#### [ASSIGNED TASK]
Could you print the lines below exactly, from the one holding "issue to landing." through the last line, with no other output?

#### [RECORDS TO USE]
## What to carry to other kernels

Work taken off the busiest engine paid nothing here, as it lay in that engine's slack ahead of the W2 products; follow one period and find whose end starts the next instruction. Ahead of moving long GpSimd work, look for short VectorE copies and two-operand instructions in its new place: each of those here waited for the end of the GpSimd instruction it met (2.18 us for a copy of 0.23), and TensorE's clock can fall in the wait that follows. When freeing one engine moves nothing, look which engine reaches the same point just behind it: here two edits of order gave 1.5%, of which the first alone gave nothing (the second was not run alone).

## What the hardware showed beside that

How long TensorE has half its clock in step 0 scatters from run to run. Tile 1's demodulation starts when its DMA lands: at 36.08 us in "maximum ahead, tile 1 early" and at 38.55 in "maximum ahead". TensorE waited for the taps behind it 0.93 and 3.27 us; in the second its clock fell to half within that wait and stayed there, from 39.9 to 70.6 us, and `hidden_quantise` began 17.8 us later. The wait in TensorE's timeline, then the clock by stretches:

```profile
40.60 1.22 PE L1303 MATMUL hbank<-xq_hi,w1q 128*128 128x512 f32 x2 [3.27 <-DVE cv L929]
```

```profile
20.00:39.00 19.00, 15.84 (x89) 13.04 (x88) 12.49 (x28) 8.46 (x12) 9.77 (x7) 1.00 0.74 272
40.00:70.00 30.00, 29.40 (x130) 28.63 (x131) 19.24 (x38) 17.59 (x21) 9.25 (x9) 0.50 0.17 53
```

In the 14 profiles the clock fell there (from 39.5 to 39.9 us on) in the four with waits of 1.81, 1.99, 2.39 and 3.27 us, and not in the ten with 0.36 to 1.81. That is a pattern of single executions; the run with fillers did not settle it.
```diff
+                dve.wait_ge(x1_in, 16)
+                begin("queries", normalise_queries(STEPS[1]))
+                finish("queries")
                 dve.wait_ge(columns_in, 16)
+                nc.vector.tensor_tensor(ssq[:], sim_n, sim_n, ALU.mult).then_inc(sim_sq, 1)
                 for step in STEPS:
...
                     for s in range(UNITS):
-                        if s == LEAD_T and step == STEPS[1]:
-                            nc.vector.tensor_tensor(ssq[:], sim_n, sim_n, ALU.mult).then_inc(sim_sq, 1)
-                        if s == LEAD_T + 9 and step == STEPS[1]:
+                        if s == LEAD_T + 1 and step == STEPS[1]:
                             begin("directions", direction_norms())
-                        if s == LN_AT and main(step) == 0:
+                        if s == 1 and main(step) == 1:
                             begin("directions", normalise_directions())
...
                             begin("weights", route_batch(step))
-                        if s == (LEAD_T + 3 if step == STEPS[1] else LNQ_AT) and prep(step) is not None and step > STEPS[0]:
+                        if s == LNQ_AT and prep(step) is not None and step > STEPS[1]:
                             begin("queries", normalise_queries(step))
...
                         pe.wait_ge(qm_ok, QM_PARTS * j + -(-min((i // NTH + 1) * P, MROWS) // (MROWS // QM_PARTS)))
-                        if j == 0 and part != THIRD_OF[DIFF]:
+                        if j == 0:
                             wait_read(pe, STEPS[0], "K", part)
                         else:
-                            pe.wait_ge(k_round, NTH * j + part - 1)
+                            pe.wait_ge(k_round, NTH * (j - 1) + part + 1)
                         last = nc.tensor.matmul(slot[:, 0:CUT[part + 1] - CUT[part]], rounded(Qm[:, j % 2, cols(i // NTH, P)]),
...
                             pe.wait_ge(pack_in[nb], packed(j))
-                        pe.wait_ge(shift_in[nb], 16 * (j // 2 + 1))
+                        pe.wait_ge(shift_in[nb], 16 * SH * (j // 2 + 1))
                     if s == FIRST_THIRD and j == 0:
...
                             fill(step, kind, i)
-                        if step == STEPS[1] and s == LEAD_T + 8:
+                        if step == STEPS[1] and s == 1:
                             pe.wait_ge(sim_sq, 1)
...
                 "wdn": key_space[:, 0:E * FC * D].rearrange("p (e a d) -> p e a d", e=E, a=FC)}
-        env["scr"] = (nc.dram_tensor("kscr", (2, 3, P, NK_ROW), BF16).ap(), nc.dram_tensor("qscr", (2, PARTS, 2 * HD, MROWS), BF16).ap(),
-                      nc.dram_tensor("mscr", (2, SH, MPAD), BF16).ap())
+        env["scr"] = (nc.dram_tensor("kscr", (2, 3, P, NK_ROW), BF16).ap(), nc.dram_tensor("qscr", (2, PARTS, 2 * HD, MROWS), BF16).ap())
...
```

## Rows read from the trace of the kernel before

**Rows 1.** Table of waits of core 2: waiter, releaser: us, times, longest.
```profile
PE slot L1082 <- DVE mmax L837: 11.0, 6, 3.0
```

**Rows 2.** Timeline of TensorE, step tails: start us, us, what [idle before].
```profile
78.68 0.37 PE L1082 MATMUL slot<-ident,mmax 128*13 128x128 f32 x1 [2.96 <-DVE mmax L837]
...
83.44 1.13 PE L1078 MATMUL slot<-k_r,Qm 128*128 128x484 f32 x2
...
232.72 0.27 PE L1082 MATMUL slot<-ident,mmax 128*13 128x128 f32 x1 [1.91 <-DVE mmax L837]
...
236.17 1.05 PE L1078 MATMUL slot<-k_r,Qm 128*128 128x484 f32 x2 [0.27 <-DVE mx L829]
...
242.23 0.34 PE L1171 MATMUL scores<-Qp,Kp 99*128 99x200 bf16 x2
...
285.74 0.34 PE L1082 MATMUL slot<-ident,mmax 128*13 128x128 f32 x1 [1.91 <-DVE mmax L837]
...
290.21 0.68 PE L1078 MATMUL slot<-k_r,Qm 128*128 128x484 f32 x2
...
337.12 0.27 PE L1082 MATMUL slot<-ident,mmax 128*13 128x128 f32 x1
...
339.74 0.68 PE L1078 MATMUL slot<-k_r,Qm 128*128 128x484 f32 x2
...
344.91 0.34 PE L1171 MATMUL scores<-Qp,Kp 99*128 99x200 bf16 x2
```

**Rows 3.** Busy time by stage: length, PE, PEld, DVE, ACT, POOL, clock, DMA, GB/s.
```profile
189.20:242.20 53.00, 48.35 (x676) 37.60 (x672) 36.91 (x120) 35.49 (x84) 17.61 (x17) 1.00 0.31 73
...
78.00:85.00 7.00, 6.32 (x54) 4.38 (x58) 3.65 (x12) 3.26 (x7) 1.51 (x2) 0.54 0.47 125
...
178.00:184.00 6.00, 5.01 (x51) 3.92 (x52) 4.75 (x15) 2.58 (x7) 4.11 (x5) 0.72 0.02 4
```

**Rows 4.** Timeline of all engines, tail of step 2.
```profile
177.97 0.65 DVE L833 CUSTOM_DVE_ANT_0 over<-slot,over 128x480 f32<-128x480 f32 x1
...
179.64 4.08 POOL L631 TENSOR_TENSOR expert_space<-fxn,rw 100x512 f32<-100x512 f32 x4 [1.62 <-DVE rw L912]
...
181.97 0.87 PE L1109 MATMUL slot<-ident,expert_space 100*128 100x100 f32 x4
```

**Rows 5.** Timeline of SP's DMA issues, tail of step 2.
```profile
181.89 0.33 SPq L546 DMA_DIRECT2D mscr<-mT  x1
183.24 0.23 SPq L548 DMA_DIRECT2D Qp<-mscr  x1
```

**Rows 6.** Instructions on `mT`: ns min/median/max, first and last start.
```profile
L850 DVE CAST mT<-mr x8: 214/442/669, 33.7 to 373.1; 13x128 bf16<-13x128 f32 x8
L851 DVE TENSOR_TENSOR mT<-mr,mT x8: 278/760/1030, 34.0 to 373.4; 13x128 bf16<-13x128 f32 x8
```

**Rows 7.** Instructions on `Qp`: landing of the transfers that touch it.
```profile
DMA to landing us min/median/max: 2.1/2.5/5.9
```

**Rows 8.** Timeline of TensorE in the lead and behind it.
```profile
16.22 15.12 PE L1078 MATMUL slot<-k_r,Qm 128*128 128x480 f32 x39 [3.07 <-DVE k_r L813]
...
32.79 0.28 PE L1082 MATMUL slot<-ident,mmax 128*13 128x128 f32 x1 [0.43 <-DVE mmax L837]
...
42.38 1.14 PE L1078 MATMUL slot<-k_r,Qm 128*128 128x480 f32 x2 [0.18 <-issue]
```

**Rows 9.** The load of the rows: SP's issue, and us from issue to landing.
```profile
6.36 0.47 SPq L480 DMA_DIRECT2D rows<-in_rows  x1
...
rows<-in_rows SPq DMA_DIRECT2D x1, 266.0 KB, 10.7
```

#### [EXPECTED ANSWER]
**Rows 9.** The load of the rows: SP's issue, and us from issue to landing.
```profile
6.36 0.47 SPq L480 DMA_DIRECT2D rows<-in_rows  x1
...
rows<-in_rows SPq DMA_DIRECT2D x1, 266.0 KB, 10.7
```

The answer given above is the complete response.